ScenarioHow to Set It Up
"I want to test if my FAQ bot gives correct answers"Create test cases with FAQ questions and expected answers. Use response_match_score or final_response_match_v2.
"I want to check if responses are coherent and well-written"Create test cases with various prompts (no expected answers needed). Use coherence + fluency.
"I want to ensure my agent doesn't hallucinate"Create test cases with factual questions. Use groundedness + hallucinations_v1.
"I want to verify my agent uses tools correctly"Create test cases that require tool use. Use tool_trajectory_avg_score.
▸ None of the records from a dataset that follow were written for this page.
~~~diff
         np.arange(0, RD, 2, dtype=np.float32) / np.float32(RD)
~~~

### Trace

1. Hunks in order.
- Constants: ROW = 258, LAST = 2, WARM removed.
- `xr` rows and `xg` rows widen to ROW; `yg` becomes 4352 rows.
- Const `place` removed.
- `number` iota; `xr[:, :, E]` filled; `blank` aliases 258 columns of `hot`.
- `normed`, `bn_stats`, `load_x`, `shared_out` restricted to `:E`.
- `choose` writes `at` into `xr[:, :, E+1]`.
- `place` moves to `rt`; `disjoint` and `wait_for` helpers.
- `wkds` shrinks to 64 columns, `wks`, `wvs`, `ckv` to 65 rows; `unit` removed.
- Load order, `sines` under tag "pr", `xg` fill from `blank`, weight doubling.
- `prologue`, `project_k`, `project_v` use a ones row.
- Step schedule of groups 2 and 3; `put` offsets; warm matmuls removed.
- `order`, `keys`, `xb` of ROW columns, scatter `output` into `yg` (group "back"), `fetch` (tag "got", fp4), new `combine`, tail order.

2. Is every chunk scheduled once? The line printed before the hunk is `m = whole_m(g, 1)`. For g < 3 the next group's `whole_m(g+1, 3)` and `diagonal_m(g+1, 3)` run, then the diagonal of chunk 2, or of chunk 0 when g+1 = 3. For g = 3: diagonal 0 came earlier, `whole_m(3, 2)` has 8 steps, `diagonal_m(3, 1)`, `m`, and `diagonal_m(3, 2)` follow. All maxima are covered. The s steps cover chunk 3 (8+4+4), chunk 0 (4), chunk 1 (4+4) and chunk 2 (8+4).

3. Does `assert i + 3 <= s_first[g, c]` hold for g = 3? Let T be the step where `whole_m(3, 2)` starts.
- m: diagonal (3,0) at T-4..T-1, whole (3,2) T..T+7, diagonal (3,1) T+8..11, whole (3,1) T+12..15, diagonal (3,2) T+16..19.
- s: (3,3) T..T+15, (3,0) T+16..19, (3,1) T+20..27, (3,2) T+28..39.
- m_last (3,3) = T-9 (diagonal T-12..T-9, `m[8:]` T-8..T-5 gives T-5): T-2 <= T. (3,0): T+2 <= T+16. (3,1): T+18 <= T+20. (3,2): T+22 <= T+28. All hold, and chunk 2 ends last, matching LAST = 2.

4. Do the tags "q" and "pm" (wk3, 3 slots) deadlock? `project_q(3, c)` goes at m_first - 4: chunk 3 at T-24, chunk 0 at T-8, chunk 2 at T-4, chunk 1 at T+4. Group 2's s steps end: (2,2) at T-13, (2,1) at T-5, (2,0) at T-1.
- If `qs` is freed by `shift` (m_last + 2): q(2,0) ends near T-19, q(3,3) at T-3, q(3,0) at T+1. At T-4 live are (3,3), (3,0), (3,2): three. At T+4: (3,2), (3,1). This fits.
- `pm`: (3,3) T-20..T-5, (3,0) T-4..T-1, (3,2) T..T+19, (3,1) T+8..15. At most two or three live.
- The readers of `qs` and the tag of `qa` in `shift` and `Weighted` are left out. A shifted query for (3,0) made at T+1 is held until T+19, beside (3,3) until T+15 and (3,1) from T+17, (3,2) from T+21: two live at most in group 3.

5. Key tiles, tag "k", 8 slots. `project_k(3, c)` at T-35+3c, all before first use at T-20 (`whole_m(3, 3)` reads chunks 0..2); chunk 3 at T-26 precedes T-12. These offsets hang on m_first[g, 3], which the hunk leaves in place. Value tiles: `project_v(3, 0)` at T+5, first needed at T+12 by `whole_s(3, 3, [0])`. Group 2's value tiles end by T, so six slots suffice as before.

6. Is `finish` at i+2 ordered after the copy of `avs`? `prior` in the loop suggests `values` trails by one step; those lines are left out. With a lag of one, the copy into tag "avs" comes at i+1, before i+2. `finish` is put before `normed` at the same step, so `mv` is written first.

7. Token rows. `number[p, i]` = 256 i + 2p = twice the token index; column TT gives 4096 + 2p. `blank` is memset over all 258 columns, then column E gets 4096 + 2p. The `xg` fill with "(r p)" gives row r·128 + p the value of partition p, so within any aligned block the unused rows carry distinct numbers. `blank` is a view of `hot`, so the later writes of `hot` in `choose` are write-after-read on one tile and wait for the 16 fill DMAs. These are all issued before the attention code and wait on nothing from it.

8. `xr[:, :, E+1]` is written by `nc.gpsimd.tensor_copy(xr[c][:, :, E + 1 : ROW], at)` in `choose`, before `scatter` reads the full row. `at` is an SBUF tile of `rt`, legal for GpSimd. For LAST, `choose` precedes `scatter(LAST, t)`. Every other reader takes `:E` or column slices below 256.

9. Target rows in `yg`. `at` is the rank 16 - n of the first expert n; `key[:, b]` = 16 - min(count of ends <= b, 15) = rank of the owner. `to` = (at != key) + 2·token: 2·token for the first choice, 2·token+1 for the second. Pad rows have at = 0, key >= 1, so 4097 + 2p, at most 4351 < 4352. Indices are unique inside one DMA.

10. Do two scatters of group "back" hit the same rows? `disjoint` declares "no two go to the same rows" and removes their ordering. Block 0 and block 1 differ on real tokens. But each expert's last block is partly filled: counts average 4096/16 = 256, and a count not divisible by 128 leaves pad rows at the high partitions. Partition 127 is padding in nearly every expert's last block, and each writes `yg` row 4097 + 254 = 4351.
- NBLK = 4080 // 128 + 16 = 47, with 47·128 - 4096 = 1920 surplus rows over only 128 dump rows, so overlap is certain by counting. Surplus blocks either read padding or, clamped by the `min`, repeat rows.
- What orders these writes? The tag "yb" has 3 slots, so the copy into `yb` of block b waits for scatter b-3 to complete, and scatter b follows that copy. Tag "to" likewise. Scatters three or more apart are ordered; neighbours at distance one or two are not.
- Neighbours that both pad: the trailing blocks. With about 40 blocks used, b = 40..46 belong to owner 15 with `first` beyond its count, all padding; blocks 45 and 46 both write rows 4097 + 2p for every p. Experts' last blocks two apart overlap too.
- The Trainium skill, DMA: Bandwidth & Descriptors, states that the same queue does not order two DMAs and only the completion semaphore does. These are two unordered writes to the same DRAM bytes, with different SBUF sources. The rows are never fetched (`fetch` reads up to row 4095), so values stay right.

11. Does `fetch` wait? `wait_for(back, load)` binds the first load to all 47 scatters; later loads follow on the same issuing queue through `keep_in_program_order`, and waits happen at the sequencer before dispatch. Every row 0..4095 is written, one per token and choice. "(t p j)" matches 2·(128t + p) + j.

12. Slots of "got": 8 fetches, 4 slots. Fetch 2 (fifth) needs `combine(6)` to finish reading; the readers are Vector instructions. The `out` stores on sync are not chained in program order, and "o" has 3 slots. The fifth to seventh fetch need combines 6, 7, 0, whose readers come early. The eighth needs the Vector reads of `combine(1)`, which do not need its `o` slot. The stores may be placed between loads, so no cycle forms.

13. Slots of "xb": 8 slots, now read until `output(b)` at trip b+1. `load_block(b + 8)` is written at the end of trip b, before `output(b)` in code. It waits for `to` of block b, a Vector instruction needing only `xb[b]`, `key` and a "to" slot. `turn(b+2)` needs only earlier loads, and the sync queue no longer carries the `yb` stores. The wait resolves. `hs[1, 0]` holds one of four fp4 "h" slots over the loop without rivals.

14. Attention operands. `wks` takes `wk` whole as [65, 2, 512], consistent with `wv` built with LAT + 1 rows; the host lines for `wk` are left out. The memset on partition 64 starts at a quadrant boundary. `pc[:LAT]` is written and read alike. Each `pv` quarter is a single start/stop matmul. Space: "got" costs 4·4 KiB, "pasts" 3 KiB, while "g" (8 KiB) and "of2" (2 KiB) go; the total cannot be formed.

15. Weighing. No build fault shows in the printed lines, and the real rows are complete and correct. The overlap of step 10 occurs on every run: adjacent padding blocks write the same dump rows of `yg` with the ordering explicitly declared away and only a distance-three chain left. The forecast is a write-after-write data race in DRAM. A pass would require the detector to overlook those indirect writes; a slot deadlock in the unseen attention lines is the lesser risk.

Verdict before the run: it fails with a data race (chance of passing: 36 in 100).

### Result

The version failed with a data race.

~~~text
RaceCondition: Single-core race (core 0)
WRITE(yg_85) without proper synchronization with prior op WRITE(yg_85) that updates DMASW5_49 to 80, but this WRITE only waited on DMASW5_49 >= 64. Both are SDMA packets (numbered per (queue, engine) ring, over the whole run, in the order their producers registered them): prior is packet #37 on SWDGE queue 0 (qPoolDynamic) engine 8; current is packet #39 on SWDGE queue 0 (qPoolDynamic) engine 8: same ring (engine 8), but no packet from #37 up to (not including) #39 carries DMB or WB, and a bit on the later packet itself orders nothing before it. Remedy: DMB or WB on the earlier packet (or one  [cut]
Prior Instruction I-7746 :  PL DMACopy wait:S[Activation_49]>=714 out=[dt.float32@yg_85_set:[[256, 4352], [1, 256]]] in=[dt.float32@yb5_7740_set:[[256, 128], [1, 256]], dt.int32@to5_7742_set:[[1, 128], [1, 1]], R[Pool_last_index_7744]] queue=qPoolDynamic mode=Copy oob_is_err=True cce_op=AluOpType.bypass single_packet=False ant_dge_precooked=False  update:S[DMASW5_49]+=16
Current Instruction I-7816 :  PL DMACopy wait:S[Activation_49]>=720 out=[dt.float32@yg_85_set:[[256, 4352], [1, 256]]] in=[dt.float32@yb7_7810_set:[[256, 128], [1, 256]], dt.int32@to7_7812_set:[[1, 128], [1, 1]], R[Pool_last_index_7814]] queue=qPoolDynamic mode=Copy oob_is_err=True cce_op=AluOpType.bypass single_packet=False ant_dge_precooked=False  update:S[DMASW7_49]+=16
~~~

"I changed my agent's prompt and want to check for regressions"Re-run your existing eval set and compare the new scores against previous runs in the history.

Tips for Beginners

  • Start with 5–10 test cases — Cover the most common and most important use cases for your agent.
  • Include both easy and hard cases — Easy cases verify basic functionality; hard cases reveal the agent's limits.
  • Use multiple metrics — Don't rely on a single metric. Use a combination (e.g., response_match + coherence + safety) for a complete picture.
  • Re-run after changes — Every time you update your agent's system prompt, re-run your eval set to check for regressions.
  • Grow your eval set over time — When you find a bug in production, add it as a new test case to prevent regressions.